Regularities of adsorption of the polymethylene naphthalene sulfonates individual fractions on cement hydrates and some mineral phases

Abstract

This paper studied the regularities of monomeric and individual oligomeric polymethylene naphthalene sulfonate fraction (n=2-10) adsorption on hydrated cements (PC 500-D0-N and CEM II/A-S 42.5 N) and hydrolytically stable phases (very fine ground calcium carbonate and simulated CSH-phase) by HPLC. It was revealed, that the rate and the extent of oligomeric substances adsorption are significantly lower compared that on Portland cement hydrates. The regular adsorption increase on calcium carbonate was noticeable with PNS polycondensation degrees growth.

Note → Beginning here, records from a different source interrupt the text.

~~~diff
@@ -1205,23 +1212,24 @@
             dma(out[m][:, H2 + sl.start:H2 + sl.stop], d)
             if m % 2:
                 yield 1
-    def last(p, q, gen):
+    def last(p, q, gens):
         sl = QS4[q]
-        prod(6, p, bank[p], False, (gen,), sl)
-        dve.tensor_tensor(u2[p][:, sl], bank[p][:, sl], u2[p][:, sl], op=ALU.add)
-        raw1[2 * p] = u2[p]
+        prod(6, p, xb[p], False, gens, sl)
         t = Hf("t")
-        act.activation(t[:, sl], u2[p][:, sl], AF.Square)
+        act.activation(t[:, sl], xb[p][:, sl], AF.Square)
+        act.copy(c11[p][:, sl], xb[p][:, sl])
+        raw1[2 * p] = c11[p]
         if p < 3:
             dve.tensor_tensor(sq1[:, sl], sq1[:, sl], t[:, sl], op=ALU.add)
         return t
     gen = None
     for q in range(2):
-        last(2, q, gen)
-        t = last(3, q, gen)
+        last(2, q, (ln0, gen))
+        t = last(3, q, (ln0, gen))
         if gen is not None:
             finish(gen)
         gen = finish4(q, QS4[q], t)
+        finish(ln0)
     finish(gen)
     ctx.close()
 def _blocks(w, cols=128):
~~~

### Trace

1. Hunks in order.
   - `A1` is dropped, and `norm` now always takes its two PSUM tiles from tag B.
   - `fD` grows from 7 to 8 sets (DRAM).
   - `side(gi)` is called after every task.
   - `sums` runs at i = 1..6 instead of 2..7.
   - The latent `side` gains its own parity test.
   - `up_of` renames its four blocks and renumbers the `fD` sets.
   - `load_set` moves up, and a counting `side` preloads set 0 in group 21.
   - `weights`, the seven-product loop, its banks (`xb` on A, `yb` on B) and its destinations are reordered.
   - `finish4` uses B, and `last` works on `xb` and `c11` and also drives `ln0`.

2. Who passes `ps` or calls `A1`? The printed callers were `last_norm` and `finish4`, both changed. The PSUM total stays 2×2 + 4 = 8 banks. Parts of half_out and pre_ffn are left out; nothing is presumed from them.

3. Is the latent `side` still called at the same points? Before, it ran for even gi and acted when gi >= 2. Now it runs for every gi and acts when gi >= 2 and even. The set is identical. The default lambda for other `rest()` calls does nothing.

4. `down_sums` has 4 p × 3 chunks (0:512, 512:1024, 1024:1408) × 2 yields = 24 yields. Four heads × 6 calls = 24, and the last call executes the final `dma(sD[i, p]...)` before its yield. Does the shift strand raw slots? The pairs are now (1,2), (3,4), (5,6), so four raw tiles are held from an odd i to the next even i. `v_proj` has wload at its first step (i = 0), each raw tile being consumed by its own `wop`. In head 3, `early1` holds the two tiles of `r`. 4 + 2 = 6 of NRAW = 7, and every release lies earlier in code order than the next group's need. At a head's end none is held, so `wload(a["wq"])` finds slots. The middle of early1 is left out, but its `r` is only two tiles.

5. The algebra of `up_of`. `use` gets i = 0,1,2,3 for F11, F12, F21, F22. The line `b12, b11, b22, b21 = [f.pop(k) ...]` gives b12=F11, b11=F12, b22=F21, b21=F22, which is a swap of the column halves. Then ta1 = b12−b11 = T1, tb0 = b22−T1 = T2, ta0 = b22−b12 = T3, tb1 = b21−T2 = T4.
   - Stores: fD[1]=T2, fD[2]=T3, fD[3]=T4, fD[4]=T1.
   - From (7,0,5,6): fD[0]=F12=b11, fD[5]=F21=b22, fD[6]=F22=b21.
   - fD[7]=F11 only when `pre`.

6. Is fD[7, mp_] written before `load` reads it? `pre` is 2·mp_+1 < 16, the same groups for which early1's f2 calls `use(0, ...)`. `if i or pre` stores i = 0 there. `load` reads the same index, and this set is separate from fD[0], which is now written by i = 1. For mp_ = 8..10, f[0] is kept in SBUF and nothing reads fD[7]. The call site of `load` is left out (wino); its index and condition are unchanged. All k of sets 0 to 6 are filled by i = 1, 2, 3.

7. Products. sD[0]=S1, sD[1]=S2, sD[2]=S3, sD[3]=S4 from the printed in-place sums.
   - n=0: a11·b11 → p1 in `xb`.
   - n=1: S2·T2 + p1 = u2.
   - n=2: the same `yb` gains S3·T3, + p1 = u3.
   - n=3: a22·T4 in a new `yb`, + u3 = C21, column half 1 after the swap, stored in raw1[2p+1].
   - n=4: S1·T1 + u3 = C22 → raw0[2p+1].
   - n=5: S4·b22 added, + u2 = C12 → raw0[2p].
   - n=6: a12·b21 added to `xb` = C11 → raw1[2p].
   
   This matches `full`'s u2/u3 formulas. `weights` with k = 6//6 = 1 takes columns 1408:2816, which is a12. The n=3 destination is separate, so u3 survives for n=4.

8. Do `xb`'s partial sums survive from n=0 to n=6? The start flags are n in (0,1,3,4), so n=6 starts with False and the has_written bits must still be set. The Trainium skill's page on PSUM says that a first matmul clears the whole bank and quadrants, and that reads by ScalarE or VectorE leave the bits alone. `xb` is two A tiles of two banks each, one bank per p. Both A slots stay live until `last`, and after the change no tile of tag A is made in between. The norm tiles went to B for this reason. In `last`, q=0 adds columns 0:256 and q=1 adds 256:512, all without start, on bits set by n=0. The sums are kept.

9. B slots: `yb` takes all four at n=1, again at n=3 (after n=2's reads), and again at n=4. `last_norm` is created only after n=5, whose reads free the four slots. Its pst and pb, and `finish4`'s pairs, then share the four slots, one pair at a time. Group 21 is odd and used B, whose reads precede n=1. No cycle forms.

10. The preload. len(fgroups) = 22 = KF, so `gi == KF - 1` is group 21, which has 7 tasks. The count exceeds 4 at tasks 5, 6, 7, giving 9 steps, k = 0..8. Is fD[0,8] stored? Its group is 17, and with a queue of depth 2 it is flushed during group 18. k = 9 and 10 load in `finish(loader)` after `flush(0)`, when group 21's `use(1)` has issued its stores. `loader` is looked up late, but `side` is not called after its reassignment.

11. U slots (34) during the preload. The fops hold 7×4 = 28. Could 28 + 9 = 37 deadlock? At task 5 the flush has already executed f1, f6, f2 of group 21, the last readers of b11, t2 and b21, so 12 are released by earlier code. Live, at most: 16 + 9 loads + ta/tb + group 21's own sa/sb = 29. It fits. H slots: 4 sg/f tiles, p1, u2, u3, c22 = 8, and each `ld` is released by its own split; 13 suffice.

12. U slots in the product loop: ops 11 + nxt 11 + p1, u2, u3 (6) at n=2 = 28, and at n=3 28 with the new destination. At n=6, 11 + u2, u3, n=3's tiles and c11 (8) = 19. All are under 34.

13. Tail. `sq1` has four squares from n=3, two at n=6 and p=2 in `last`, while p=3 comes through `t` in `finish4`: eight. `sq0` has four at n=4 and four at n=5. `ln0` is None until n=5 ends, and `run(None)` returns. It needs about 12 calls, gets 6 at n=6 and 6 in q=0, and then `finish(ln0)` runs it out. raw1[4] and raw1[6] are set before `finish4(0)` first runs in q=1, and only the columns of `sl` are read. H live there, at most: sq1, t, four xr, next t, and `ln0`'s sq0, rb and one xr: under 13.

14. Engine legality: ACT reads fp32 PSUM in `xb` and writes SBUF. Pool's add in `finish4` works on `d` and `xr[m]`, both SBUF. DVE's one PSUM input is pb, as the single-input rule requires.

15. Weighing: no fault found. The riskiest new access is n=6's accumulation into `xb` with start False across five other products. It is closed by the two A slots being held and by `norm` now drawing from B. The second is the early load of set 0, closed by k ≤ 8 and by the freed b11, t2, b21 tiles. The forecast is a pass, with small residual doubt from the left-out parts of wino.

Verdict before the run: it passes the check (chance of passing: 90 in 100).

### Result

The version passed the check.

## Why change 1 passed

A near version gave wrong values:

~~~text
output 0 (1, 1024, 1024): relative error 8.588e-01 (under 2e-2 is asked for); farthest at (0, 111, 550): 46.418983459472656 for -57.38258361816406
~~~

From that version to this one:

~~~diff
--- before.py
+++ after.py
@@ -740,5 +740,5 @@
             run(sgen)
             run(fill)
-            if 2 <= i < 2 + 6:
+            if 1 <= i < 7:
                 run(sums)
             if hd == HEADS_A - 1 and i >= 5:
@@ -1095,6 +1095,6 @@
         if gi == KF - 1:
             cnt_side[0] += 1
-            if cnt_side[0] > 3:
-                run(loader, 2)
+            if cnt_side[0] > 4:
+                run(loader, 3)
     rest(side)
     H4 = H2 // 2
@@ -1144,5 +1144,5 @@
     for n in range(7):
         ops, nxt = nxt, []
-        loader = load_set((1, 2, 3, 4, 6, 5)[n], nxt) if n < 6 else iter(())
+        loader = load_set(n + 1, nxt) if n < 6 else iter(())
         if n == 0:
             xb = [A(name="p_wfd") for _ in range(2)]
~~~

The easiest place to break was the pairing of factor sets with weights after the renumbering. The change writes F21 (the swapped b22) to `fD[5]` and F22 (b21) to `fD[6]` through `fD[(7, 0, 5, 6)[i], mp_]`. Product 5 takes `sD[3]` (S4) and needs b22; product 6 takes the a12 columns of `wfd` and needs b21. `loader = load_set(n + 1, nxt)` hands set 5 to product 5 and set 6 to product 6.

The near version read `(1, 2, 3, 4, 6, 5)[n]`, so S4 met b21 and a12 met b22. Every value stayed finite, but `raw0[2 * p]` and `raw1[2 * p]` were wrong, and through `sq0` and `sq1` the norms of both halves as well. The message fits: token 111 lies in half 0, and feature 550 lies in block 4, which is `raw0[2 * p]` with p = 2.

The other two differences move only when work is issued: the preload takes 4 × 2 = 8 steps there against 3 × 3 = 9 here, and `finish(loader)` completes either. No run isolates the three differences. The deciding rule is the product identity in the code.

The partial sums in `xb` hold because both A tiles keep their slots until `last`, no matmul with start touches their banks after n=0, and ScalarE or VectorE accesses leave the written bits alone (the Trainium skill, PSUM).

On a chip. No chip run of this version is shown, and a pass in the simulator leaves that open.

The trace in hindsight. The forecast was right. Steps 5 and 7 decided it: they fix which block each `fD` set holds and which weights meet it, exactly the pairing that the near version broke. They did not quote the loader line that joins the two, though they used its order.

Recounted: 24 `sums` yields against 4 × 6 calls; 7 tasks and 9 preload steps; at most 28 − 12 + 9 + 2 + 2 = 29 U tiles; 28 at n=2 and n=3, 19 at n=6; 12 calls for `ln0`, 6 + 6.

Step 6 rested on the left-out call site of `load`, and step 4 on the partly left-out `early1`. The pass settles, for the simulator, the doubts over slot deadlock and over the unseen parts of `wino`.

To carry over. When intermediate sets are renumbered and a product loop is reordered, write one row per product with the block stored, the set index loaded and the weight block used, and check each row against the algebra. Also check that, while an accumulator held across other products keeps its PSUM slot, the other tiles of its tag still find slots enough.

It was shown that PNS sorption on hydratable phases arise not only by electrostatic interaction with active positive sites on hydrates surface (calcium cations predominantly), but by intercalation also. As a consequence, in the early stage (up to 30 min) adsorption degree of monomer components (salts of naphthalene mono- and disulfonic acid) on ground calcium carbonate is very low (0-2.4%) compared to hydrated Portland cements (1-6%). While increasing adsorption duration or decreasing in two and more times superplasticizer dosage (in other words, when active components were adsorbed almost completely and competitive sorption disappears) adsorption degree of monomer components begin to rise. The same conclusions were drown from the analysis of data for adsorption on CSH-phase. Onwards tetramer, PNS adsorption kinetic on high active sorbents (hydrated Portland cements, CSH-phases) scarcely depends on molecular mass. PNS dimer adsorption behavior falls in between monomers and oligomers of higher molecular mass. The research confirmed the reliability and informativity of HPLC in the studying of the regularities of monomeric and oligomeric PNS components sorption on cement hydrates and other mineral phases.